Honestly, you don’t need a website. Many companies have had a lot of success without ever having one. Like everything in marketing, it depends on what you want it for.
Place to Put Information
The first obvious reason for a website is to give you a place to put more information on. If someone Googles your company name, ideally your site shows up first. It is pretty common for a customer to research you prior to hiring you. However, there are a lot of other places that will show up with they search. You might have a Yelp, Facebook, Twitter, LinkedIn, or any number of review sites. If these are properly filled out, they may suffice for getting information out there. Websites are expensive, but most social media profiles are free.
Contact Us Form
It doesn’t necessarily benefit you as a standalone, but a contact us form is a valuable part of any business site. If people are already on your site reading about you, you need to give them an easy way to reach you. The more ways someone can reach you, the better.
Web Store
Got stuff to sell? A web store is a great way to do that. If your product is something that can be shipped or downloaded, an online store could really boost your revenue. You need to balance the cost and time it takes to maintain and ship with the extra revenue it brings in.
Content Marketing
This is how I take full advantage of my website. Content marketing is the branch of marketing where you put valuable content into the world in order to entice people to visit your site. Content marketing takes full advantage of search engine optimization (SEO) and social media marketing in order to get high volumes of traffic to your site you otherwise wouldn’t get. From there, you need to convert those viewers into paid customers or capture ad revenue from them.

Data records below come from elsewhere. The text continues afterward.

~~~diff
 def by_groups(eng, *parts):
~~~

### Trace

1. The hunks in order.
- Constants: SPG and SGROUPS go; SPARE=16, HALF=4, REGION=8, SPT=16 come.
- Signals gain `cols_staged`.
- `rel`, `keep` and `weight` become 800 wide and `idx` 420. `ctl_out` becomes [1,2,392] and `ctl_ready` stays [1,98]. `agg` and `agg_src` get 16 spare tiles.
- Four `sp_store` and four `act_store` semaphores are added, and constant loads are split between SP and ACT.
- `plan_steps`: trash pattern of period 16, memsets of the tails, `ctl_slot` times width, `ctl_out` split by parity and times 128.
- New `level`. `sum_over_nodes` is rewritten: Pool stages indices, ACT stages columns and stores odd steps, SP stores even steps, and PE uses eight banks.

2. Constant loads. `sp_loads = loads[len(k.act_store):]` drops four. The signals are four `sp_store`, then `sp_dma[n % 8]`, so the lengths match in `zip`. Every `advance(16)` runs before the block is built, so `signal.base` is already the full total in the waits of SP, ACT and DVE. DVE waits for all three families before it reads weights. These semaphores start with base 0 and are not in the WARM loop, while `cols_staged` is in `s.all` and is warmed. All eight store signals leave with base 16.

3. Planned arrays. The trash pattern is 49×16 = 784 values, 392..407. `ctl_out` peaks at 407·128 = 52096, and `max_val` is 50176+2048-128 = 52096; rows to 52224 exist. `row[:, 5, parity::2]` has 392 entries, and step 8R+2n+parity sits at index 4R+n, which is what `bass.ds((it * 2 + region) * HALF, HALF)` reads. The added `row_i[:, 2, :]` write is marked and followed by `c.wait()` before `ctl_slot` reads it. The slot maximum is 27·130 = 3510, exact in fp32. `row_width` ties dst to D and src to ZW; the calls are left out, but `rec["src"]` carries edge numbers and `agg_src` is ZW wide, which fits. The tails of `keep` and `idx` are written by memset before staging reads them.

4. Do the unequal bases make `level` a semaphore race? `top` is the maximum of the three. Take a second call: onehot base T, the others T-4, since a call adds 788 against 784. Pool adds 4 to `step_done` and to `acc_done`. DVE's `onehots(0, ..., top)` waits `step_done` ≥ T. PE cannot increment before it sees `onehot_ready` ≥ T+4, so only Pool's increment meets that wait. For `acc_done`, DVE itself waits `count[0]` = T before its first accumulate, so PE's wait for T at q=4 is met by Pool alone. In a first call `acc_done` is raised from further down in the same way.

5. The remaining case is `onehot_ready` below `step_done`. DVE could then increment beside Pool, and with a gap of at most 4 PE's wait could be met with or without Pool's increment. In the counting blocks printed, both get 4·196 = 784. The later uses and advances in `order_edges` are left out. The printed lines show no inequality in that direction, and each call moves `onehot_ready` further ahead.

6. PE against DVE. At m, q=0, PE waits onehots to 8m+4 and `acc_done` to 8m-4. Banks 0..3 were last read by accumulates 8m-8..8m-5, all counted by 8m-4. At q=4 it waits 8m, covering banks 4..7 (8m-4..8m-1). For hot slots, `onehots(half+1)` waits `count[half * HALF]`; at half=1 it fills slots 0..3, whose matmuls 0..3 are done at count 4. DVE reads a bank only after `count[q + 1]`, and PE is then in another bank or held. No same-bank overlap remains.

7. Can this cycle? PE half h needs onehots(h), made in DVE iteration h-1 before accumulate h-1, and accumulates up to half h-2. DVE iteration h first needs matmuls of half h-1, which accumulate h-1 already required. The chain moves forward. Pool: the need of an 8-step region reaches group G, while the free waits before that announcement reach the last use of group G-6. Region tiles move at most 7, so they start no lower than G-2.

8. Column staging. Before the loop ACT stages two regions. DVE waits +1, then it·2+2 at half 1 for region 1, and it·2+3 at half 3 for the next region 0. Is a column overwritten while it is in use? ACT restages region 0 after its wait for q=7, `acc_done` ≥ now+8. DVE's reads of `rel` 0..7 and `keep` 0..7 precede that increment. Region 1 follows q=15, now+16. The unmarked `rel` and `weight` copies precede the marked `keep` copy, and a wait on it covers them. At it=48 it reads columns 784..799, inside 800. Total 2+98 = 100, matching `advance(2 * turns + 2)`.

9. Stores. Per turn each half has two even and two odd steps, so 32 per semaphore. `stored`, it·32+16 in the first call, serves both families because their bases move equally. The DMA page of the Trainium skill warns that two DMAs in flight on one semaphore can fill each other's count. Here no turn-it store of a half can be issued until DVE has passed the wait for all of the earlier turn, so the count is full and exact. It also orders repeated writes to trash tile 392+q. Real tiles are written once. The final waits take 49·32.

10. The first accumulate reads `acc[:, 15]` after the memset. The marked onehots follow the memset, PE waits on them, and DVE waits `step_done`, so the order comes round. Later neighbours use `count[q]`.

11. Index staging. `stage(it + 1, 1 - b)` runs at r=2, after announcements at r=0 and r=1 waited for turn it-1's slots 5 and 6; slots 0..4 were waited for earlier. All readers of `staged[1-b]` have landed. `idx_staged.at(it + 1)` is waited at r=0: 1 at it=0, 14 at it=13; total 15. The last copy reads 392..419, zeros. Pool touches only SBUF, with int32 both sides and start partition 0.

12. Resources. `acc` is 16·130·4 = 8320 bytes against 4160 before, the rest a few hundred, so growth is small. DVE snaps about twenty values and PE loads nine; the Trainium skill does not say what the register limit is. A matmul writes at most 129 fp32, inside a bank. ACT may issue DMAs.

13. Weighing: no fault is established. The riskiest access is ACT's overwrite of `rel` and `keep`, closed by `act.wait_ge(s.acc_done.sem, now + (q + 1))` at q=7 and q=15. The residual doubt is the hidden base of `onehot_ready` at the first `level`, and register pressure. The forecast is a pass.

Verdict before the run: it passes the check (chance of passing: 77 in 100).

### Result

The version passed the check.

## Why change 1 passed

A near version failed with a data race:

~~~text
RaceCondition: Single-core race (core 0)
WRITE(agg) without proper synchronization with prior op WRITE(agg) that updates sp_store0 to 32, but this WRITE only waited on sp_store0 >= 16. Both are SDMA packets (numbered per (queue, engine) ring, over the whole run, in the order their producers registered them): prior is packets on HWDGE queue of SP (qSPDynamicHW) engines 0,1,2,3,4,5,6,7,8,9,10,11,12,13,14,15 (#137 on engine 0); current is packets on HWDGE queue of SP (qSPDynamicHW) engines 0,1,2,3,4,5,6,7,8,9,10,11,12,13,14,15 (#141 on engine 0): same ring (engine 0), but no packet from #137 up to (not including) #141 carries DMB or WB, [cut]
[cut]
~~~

You can do a certain amount of content marketing solely on social media platforms. However, those platforms control who sees your content. They’re notoriously bad at changing the rules in order to get you to pay to have your own followers view your content. In my nonexpert opinion, they’ll keep going that direction, making it harder to take full advantage of their platforms without paying. Therefore, I’m sticking with my content being on my website, where I have full control.
Costs
The cost of having a website boil down to only a few things. Domain & hosting price, website building & maintenance, and content creation.
The domain should be between $5 and $30 per year, but the hosting (for a decent host) will be closer to $50 per month or more. You can usually build your own website fairly easily using something like WordPress (what mine are all built on) or you can hire someone. Hiring someone to build a low end, but decent, website will cost a couple thousand dollars. Finally, content creation can be free (if you do it yourself) or $10-$50 per article if you hire it out. It all depends on what areas you feel comfortable doing yourself and what areas you’d prefer to spend the money.
On a final note, it is more important to have a halfway decent website than it is to have one with a lot of bells and whistles. Therefore, you should get the main site up and running before you try to add in a lot of extra features. It’s also better to not have a website at all if you can’t have one that looks professional. A bad website can scare away customers.